Material provided:
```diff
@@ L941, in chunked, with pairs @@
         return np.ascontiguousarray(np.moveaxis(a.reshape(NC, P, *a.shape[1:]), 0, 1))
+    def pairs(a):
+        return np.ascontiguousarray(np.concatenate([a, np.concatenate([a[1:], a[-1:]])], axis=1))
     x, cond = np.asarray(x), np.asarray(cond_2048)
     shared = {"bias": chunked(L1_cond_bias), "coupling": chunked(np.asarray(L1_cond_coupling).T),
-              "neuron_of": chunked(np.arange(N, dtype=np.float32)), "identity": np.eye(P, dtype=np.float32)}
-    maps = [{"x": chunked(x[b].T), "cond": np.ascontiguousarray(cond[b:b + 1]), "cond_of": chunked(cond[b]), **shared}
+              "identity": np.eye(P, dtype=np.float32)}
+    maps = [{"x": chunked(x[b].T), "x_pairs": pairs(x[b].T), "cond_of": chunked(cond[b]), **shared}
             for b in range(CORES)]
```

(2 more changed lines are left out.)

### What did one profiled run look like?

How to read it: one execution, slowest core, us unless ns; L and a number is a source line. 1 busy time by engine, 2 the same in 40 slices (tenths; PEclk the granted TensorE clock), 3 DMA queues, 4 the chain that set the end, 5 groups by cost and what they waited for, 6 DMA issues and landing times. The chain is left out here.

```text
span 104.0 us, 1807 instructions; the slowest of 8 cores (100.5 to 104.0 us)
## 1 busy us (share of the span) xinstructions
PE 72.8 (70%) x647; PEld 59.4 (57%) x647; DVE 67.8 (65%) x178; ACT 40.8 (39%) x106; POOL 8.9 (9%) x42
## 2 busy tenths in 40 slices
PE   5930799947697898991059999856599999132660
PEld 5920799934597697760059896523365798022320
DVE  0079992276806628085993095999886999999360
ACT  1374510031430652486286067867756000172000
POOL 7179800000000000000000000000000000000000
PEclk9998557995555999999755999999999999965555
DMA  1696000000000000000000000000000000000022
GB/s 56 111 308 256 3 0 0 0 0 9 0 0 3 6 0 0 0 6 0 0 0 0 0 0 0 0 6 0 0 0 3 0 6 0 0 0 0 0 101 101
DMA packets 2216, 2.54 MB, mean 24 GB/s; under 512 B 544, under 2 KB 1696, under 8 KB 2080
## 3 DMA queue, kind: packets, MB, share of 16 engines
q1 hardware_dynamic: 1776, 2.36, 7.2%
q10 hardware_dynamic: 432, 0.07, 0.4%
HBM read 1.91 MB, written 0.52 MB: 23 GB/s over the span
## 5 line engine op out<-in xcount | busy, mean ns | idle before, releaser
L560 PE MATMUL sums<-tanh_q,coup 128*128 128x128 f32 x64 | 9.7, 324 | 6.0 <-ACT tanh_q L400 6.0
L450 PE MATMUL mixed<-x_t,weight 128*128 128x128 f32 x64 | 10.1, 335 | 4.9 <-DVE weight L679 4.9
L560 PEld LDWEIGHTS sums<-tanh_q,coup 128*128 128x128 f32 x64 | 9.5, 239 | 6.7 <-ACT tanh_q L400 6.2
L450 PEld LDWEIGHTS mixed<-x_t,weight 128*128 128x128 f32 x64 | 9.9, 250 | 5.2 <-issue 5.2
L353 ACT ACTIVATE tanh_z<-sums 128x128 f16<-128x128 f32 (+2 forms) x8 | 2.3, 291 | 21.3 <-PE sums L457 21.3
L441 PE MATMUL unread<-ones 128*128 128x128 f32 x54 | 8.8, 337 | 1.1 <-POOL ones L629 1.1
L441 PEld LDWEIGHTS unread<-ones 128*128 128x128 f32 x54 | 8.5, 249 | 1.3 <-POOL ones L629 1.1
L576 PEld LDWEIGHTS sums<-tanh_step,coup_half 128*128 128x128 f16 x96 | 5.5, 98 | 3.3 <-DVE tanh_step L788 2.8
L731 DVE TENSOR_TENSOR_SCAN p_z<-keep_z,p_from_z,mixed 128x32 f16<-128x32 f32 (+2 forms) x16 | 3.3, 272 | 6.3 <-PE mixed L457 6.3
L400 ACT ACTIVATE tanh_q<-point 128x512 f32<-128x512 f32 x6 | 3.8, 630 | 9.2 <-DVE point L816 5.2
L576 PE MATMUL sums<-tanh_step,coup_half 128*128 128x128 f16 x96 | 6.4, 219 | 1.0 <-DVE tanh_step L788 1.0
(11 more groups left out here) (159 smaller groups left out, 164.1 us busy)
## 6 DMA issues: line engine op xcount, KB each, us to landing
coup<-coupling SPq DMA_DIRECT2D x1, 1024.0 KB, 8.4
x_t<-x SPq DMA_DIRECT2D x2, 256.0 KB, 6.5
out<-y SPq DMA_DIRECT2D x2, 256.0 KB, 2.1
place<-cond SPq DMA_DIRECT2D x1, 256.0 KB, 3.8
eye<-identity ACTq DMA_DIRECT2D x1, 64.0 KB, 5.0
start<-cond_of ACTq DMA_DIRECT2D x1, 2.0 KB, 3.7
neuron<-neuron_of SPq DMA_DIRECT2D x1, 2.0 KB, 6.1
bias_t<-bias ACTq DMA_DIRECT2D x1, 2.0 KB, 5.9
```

--

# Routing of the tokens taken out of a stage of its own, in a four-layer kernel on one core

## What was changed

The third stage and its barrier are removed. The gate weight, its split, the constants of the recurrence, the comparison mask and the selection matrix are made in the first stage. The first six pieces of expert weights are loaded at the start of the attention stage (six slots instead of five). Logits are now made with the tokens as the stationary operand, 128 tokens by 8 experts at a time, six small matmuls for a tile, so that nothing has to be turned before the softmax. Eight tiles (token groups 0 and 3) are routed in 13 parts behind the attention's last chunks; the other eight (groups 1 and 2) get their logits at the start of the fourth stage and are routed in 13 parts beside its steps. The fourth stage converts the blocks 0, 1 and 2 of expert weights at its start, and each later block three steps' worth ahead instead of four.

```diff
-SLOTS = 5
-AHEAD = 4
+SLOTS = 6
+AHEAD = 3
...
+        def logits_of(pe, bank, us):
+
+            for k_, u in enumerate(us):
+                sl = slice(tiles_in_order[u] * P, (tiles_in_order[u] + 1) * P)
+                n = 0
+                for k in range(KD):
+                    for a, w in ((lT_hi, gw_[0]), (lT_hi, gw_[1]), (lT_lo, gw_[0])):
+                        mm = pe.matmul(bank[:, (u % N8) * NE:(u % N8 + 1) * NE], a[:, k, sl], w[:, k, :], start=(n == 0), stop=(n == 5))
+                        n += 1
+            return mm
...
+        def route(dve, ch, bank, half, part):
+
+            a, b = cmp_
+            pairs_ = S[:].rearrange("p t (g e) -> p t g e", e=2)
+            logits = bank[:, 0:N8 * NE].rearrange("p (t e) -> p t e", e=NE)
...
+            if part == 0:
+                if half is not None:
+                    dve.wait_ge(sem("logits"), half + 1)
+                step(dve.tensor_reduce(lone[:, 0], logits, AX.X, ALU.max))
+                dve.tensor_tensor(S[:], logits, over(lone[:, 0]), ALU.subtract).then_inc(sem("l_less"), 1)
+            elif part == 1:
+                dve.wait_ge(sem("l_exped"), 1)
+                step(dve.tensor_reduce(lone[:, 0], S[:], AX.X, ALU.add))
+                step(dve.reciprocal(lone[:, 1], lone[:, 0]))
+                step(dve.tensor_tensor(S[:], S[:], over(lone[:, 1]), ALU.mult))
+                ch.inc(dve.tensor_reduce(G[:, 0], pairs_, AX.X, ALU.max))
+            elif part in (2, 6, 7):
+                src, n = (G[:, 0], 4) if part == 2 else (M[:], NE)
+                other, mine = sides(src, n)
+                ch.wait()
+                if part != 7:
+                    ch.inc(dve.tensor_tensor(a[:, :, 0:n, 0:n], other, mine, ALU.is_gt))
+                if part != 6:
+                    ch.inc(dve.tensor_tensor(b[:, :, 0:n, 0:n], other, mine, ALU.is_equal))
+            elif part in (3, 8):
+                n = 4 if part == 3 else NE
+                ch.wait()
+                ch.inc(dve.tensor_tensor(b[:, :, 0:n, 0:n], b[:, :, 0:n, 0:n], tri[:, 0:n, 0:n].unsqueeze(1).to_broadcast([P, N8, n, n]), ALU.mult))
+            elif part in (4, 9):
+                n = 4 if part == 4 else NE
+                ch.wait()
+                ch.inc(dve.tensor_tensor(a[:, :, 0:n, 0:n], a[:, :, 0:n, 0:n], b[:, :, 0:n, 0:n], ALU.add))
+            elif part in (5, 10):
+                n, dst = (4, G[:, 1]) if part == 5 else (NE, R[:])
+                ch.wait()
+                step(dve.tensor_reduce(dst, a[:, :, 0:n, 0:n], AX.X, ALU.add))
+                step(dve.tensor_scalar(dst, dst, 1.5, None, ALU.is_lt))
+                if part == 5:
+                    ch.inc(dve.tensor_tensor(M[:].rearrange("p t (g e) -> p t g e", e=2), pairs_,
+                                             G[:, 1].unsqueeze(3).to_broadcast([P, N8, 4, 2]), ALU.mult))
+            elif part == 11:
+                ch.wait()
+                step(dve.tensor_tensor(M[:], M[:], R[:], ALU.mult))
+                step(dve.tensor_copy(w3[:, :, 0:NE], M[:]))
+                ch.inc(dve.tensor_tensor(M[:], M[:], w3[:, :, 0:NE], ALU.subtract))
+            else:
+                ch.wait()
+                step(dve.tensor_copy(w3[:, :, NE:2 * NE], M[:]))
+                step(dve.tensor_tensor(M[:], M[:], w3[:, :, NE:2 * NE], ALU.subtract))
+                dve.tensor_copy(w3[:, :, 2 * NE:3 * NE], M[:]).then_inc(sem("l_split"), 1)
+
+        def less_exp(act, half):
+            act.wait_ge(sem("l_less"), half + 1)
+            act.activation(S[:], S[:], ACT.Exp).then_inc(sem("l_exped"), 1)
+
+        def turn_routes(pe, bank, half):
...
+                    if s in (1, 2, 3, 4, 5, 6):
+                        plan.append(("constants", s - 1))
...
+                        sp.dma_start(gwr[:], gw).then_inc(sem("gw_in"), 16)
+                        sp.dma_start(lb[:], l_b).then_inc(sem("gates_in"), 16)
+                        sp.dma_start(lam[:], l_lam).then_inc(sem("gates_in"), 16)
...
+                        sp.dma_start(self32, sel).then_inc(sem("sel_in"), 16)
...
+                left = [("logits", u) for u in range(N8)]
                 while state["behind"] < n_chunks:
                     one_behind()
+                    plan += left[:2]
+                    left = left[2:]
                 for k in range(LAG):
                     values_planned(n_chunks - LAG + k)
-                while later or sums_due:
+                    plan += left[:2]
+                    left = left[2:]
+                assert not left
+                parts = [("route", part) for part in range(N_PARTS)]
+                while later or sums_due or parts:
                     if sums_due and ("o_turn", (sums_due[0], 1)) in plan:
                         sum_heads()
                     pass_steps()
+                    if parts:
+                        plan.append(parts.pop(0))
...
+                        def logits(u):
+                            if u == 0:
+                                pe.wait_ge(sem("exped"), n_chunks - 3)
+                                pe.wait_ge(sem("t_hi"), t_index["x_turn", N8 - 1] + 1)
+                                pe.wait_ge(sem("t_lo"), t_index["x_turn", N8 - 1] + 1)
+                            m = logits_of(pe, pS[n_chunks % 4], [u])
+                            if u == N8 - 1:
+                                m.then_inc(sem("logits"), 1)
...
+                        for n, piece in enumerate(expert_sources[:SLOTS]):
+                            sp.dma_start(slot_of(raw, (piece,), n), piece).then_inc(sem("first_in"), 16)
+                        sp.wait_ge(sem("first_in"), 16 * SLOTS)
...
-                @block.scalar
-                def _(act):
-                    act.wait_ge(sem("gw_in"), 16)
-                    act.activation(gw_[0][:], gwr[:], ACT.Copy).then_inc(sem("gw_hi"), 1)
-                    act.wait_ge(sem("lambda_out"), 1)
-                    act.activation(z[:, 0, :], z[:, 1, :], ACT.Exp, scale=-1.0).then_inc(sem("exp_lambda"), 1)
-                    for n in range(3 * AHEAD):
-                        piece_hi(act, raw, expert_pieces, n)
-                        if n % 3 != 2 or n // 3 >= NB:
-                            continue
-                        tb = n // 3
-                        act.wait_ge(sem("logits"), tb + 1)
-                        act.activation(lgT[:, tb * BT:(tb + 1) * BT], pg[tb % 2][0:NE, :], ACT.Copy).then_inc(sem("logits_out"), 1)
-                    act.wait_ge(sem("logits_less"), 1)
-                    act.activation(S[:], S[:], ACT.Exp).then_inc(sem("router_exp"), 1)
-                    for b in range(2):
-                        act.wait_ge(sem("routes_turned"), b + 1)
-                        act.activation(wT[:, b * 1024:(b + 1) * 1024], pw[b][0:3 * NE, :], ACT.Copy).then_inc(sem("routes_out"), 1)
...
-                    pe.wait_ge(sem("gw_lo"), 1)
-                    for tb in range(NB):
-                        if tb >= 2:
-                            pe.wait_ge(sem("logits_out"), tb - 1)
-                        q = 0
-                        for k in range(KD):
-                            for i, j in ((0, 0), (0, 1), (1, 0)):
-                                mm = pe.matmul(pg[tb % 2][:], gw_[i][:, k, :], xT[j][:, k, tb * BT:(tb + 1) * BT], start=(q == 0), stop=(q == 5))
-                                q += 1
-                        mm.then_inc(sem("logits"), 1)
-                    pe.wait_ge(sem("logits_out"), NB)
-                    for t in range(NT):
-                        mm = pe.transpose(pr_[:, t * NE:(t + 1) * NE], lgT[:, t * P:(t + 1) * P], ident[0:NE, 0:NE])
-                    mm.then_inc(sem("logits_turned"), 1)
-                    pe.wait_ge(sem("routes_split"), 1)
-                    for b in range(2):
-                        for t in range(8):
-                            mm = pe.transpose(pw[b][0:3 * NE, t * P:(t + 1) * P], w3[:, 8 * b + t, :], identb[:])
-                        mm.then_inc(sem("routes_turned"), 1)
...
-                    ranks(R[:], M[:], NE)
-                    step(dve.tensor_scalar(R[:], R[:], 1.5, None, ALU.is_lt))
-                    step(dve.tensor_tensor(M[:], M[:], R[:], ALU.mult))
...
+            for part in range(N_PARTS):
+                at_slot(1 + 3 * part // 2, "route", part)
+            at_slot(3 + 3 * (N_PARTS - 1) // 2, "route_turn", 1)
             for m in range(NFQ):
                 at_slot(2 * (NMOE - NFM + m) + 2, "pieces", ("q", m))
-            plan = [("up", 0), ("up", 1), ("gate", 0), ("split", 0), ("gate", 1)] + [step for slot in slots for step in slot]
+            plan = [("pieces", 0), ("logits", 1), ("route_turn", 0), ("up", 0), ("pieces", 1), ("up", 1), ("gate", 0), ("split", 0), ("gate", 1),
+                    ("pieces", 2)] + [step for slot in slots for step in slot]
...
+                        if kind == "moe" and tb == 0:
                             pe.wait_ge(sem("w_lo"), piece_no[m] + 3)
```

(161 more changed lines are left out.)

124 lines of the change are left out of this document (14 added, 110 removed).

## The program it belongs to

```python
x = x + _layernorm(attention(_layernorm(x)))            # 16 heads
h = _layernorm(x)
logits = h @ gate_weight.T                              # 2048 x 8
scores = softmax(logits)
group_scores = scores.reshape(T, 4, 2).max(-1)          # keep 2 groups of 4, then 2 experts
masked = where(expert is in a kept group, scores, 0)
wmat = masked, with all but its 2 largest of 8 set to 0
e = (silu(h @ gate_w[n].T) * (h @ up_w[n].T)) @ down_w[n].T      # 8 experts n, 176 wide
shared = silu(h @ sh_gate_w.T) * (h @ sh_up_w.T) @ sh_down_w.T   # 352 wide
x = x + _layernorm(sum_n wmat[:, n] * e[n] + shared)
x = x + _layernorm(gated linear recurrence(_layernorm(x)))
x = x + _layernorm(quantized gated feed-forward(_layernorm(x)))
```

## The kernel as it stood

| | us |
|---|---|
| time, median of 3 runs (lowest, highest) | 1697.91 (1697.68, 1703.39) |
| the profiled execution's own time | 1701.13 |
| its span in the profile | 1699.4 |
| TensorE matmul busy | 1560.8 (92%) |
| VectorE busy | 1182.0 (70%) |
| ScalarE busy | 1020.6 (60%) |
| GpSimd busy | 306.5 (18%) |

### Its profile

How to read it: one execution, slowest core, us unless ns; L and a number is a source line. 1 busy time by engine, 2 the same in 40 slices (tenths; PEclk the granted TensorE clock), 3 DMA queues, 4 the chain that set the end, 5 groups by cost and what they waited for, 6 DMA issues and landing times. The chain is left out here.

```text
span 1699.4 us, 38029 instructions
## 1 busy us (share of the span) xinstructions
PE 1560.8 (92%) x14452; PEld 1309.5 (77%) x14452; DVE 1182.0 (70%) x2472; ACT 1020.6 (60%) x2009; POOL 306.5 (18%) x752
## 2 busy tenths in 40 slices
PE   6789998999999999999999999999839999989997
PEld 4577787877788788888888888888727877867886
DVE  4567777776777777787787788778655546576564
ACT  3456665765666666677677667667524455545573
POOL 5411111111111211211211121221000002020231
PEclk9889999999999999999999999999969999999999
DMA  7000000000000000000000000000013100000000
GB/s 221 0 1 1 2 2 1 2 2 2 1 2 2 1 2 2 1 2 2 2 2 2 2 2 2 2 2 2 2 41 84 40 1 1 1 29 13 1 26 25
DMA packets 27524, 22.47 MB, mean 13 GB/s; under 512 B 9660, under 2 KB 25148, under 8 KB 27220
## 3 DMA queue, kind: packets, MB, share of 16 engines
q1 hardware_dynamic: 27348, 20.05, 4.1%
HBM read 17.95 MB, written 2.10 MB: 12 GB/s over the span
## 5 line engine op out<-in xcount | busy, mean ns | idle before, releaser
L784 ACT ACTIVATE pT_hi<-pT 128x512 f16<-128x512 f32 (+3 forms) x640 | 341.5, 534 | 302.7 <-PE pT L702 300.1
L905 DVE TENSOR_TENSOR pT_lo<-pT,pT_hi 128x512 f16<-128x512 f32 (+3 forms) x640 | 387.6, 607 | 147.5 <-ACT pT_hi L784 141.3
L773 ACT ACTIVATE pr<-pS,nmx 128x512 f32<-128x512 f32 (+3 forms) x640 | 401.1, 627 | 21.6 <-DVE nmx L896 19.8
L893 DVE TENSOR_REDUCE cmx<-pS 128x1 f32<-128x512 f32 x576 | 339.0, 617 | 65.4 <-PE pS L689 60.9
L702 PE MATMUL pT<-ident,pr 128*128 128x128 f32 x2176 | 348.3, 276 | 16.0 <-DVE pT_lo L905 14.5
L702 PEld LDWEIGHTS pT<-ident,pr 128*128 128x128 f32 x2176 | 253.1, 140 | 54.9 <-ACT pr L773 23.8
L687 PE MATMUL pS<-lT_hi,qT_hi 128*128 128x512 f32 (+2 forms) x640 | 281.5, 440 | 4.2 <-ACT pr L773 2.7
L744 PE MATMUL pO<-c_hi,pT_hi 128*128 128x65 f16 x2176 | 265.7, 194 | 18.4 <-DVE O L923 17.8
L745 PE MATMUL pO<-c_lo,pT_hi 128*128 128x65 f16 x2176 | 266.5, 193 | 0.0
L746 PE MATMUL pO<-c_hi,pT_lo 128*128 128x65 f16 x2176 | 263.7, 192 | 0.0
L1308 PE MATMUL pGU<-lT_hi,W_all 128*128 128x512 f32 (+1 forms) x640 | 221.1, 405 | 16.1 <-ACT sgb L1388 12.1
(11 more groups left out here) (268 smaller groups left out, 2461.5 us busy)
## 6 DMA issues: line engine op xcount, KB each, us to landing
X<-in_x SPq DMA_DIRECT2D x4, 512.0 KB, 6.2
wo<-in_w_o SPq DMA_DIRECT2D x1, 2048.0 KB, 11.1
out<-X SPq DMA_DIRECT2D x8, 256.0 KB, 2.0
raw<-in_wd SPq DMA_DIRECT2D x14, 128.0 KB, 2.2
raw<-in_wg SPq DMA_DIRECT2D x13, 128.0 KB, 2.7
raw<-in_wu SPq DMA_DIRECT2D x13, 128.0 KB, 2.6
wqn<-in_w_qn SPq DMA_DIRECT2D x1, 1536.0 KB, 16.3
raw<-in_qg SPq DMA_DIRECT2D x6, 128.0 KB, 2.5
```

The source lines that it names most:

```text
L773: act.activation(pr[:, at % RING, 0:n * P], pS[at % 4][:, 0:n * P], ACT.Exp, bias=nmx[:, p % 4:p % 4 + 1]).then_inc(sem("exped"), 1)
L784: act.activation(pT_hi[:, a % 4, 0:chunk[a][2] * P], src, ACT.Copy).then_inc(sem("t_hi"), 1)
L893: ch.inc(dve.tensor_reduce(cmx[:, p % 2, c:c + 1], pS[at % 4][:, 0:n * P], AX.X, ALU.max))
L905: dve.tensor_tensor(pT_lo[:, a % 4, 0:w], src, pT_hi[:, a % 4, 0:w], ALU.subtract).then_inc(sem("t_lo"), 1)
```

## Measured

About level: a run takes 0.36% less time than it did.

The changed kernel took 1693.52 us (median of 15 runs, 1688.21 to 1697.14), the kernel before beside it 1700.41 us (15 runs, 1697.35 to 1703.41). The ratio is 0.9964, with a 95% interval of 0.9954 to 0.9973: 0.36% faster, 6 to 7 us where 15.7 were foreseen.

Prompt:
Filter the listing so that only lines holding the word "attention" remain, and copy those lines.

Result for this task:
The third stage and its barrier are removed. The gate weight, its split, the constants of the recurrence, the comparison mask and the selection matrix are made in the first stage. The first six pieces of expert weights are loaded at the start of the attention stage (six slots instead of five). Logits are now made with the tokens as the stationary operand, 128 tokens by 8 experts at a time, six small matmuls for a tile, so that nothing has to be turned before the softmax. Eight tiles (token groups 0 and 3) are routed in 13 parts behind the attention's last chunks; the other eight (groups 1 and 2) get their logits at the start of the fourth stage and are routed in 13 parts beside its steps. The fourth stage converts the blocks 0, 1 and 2 of expert weights at its start, and each later block three steps' worth ahead instead of four.
x = x + _layernorm(attention(_layernorm(x)))            # 16 heads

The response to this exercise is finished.